Yardley, 67, remembers being fascinated by The Beatles, “The next thing that came to my mind was, ‘I need to be able to do that’ and ‘I want to have a thousand girls screaming at me,’” He laughed. “It didn’t quite work out that way, but my interest in music grew as I started aging.”

Yardley didn’t study music while attending Jacksonville State University in the 70s. “I was an art major. I was a graphic artist for a long time. But I still always wanted to be a rock star, then I wanted to be a studio musician, and now I just really just want to just write and teach.”

Teaching is where Yardley found his gift. He has taught some of the biggest names to come from Calhoun County including Will Owsley who played with Shania Twain and Ben Folds and who received a Grammy nomination for the first record he ever released. “I taught Will when he was 11 years old, and I’d love to tell you that I taught him everything he knows, but I just got him started really,” Yardley says. “It was all I could do to keep him in his seat. Most of his guitar lesson was ‘‘Will, would you please just sit down?’ because he was so full of energy.”

Yardley also taught country music singer Riley Green. “I taught him when he was eight or nine years old… I went to college with his mother and she called me up about giving him lessons. He was a scared little rabbit. Of course all of that’s changed now,” he says with a laugh. 

Yardley has been teaching guitar for more than 40 years. He taught at Hubbard Pianos for 14 plus years and has been at Chevalier Productions, 230 G Street, in Anniston for the last five years. “I tell my students, ‘All I can do is show you how to do it and make sure you’re doing it correctly and then you have to do the work.’” 

“I teach one student at a time,” Yardley adds. “I don’t teach classes because classes don’t work. Every student learns at a different pace.” Guitar lessons are 30 minute sessions and cost $25 per lesson. For more information contact him through Facebook; Chevalier Productions, 256-835-0360; or on his cell, 256-473-3883.

Yardley, born in Missouri, found his way to Anniston as a young adult. His father worked in the grocery business which meant his family moved several times during Yardley’s childhood. “At three years old, we moved to Peoria, IL and lived there for eight years,” Yardley explains. “That’s when I went to grade school with Dan Fogelberg, a very popular folk style singer in the 70s and 80s.”

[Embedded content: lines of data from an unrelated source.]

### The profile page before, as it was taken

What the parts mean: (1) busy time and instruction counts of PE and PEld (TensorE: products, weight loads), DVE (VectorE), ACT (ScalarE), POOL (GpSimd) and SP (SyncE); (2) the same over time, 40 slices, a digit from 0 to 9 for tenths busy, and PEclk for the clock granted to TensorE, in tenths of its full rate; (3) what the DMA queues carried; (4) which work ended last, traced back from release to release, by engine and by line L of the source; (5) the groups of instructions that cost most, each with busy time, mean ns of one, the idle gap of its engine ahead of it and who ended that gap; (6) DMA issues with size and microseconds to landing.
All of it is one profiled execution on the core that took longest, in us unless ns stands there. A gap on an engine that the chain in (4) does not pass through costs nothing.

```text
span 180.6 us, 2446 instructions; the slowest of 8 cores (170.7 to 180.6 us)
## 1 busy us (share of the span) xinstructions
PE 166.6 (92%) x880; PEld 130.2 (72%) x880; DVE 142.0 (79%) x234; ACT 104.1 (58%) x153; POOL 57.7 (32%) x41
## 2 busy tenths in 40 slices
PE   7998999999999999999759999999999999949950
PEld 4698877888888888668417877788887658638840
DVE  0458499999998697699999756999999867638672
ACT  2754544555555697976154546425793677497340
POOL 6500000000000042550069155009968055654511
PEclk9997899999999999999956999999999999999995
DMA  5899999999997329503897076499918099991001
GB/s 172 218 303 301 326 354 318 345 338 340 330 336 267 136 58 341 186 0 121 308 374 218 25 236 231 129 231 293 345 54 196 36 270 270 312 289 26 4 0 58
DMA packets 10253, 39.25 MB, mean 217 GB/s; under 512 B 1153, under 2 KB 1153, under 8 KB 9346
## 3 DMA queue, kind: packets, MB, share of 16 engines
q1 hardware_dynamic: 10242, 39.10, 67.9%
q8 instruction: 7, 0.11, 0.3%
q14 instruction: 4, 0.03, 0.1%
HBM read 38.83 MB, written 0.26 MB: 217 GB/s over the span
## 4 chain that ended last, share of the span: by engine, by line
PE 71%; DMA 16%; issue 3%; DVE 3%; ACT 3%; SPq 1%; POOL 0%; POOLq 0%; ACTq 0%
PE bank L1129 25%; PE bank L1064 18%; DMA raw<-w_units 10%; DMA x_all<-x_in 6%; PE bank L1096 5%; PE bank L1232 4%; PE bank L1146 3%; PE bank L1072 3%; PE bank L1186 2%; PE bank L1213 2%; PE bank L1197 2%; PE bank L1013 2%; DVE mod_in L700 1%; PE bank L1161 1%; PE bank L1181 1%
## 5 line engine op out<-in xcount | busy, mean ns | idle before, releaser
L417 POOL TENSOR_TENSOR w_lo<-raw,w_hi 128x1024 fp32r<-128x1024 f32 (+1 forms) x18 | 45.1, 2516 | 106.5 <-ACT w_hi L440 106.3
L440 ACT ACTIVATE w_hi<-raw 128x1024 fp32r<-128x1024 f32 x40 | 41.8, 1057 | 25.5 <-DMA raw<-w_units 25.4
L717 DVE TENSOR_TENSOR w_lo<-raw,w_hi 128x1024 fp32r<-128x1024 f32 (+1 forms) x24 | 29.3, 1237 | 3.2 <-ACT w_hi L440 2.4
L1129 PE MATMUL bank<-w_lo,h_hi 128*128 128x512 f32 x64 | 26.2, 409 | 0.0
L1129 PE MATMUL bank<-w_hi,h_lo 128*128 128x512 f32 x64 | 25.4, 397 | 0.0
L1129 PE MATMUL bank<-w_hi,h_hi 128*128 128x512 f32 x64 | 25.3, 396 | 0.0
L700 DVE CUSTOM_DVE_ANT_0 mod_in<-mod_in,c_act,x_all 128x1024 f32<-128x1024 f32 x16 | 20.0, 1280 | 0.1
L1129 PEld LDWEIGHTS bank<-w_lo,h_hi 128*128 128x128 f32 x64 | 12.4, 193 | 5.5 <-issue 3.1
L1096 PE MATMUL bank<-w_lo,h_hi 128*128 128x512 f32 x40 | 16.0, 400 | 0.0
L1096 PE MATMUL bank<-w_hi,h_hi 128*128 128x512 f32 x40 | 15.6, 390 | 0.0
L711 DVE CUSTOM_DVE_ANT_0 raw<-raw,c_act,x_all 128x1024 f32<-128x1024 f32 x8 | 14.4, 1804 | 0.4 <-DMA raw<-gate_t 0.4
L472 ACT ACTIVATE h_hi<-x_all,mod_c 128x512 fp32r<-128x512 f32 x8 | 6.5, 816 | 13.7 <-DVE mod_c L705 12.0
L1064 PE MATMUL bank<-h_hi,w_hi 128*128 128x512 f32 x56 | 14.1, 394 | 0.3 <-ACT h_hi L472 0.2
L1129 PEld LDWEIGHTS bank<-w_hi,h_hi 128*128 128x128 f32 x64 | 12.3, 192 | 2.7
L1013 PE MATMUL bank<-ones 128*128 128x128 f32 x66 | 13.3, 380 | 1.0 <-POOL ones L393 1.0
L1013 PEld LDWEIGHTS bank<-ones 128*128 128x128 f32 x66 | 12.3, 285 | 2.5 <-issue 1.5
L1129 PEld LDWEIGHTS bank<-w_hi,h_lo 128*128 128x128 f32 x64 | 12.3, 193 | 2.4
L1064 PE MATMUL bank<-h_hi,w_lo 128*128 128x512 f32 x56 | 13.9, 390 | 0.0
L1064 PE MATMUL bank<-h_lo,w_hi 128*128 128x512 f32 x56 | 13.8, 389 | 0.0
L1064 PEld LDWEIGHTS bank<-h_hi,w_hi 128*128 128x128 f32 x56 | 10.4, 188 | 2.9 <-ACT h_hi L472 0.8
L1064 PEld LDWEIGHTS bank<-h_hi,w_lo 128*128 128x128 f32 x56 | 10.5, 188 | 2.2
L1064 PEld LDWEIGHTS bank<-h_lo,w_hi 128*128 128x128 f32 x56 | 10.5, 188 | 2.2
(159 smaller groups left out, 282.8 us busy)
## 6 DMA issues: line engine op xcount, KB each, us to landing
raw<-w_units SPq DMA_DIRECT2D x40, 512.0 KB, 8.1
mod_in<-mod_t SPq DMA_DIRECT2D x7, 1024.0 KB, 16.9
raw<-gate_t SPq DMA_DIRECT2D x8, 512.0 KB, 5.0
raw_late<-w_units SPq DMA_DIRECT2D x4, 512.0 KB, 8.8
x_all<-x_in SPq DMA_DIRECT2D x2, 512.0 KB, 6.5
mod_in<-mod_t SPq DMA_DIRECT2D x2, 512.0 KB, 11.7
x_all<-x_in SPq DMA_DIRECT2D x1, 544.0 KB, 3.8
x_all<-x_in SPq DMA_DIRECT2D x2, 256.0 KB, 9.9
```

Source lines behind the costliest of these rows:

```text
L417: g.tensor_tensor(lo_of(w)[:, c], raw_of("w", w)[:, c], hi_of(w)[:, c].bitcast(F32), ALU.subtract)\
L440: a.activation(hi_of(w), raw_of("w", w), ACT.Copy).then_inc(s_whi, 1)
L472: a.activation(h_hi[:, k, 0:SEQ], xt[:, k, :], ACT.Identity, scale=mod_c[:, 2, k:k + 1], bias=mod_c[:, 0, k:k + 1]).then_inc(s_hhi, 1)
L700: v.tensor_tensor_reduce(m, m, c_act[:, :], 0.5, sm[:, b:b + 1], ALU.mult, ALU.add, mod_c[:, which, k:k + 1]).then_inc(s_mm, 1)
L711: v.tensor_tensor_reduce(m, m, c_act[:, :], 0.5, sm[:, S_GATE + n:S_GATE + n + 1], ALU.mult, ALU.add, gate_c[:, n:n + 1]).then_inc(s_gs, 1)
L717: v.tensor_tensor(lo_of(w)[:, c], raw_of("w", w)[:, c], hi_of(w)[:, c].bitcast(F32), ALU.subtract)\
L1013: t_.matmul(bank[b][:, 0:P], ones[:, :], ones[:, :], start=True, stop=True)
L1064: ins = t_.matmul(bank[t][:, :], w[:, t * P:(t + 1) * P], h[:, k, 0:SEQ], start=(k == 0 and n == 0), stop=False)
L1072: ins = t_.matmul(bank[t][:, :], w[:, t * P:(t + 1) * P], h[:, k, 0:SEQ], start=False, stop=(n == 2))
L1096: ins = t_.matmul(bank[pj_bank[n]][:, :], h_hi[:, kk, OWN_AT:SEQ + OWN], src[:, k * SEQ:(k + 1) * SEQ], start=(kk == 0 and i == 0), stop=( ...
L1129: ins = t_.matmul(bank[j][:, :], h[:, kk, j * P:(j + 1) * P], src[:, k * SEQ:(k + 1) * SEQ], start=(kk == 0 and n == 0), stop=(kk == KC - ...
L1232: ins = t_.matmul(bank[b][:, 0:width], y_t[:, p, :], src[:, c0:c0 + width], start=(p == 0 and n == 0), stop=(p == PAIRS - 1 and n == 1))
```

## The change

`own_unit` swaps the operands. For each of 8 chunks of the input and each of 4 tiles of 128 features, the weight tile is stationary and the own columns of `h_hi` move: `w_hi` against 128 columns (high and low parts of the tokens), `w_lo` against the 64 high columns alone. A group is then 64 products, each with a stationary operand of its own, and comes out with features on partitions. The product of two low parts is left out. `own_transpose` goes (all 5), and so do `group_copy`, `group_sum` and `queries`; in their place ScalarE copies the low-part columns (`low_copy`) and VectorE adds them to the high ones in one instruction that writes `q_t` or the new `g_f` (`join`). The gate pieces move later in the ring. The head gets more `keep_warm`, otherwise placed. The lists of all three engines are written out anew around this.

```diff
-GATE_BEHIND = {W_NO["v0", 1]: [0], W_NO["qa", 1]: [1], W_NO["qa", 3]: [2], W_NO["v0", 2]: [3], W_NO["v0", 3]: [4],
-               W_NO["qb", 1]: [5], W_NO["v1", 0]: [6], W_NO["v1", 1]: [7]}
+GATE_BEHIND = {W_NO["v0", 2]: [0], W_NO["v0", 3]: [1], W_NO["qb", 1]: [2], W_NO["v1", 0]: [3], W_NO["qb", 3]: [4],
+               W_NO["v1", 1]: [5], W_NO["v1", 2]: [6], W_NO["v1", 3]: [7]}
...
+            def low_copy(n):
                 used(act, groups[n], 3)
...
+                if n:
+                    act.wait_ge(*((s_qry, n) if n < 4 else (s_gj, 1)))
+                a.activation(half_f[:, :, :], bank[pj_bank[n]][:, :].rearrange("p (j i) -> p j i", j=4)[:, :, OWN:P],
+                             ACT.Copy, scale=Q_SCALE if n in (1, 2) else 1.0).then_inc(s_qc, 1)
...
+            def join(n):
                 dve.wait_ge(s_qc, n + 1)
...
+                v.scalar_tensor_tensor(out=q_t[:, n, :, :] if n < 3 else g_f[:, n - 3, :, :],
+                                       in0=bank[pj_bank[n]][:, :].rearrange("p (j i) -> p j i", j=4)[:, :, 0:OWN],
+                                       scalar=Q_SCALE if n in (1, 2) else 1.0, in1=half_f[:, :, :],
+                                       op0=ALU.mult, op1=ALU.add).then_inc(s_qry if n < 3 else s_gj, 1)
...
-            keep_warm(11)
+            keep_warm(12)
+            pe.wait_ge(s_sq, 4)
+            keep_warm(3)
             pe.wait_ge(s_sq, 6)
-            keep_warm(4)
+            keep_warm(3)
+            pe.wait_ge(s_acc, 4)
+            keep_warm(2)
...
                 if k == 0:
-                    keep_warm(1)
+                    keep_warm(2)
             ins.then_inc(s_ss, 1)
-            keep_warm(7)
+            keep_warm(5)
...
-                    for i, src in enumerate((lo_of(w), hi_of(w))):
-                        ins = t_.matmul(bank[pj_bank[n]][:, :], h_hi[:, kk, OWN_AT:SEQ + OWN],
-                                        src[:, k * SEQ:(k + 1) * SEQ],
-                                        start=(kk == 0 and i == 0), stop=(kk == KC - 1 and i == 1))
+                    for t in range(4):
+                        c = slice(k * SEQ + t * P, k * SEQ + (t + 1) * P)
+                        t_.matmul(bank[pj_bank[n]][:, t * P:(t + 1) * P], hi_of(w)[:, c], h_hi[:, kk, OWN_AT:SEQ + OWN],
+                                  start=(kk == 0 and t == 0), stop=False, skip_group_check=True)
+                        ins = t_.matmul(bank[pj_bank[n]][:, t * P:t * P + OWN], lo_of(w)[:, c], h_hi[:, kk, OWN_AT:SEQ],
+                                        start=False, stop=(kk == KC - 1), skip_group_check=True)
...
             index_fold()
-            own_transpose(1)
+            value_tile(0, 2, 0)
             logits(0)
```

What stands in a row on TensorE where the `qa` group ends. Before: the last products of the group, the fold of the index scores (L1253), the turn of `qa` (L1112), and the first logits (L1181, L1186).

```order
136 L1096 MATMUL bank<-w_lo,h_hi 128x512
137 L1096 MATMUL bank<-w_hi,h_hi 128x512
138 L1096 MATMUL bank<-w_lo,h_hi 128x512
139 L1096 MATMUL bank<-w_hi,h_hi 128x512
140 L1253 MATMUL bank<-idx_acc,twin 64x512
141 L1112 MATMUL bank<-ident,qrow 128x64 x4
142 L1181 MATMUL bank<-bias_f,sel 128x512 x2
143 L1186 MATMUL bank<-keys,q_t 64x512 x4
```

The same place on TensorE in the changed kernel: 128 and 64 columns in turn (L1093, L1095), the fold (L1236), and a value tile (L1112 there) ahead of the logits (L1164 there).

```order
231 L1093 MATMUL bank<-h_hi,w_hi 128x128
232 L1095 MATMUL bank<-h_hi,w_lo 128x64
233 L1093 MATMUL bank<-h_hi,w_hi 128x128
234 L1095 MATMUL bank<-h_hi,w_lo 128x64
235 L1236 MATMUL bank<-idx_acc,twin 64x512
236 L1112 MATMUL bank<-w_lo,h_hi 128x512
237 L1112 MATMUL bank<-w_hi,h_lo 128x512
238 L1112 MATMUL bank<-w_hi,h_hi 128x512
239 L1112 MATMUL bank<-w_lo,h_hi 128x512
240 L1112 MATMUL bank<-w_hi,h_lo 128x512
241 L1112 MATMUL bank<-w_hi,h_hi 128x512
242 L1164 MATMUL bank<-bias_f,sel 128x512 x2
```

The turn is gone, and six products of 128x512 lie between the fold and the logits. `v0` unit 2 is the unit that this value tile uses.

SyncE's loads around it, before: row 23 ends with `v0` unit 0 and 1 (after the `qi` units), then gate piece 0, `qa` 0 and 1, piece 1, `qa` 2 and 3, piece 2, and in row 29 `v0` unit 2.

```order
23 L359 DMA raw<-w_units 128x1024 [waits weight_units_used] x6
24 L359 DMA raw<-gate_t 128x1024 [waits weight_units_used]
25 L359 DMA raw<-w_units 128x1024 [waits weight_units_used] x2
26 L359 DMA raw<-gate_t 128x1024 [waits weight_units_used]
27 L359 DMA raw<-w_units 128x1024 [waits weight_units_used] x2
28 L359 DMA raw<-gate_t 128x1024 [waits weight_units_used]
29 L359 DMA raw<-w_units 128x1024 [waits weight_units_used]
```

As a teenager, living in Fargo, SD, Yardley says he really began to develop as a musician. And despite his feeling on the weather there, “It’s our version of Siberia. To say it snows a lot and it is very cold is an understatement,” Yardley says there was a great music scene in Fargo.    

From North Dakota his family moved to Minneapolis and then on to Anniston. Yardley enrolled at JSU and studied art. It was there that he met his wife of 40 years, Barbara, and a number of musicians who performed on campus. 

“When I was in college back in the 70s they used to have concerts at JSU all the time, and they had top names coming here,” Yardley says. “The Vice-President of the Student Government Association asked me to do posters for the concerts but they couldn’t pay me. I said yes on two conditions: one, I wanted to get in the concerts for free, and two, I wanted backstage passes to meet everyone of them.” 

Today, Yardley’s original posters include: Billy Joel and Kansas, The Buckingham Nicks, Bob Seger, Jo Jo Gunne, ZZ Top, Percy Mayfield, Billy Preston, It’s a Beautiful Day, Cornelius Brothers and Sister Rose, Wet Willie, and Charlie Daniels. In fact, the trio Yardley played with during college opened for Billy Preston, It’s a Beautiful Day, and Cornelius Brothers and Sister Rose.

Reminiscing on the posters he created, Yardley adds that ticket prices were a bit less in the 70s. Student tickets for the Billy Joel and Kansas show cost only $3 while public tickets were a whopping $5.  

These days, Yardley still performs from time-to-time with a three piece group called The Conniptions. Jeff Hicks and Regina Musser join Yardley in performing 70s and 80s classic rock as well as some of Yardley’s original music. “They are fantastic singers. I sing ok, but we do a lot of three part harmony stuff.”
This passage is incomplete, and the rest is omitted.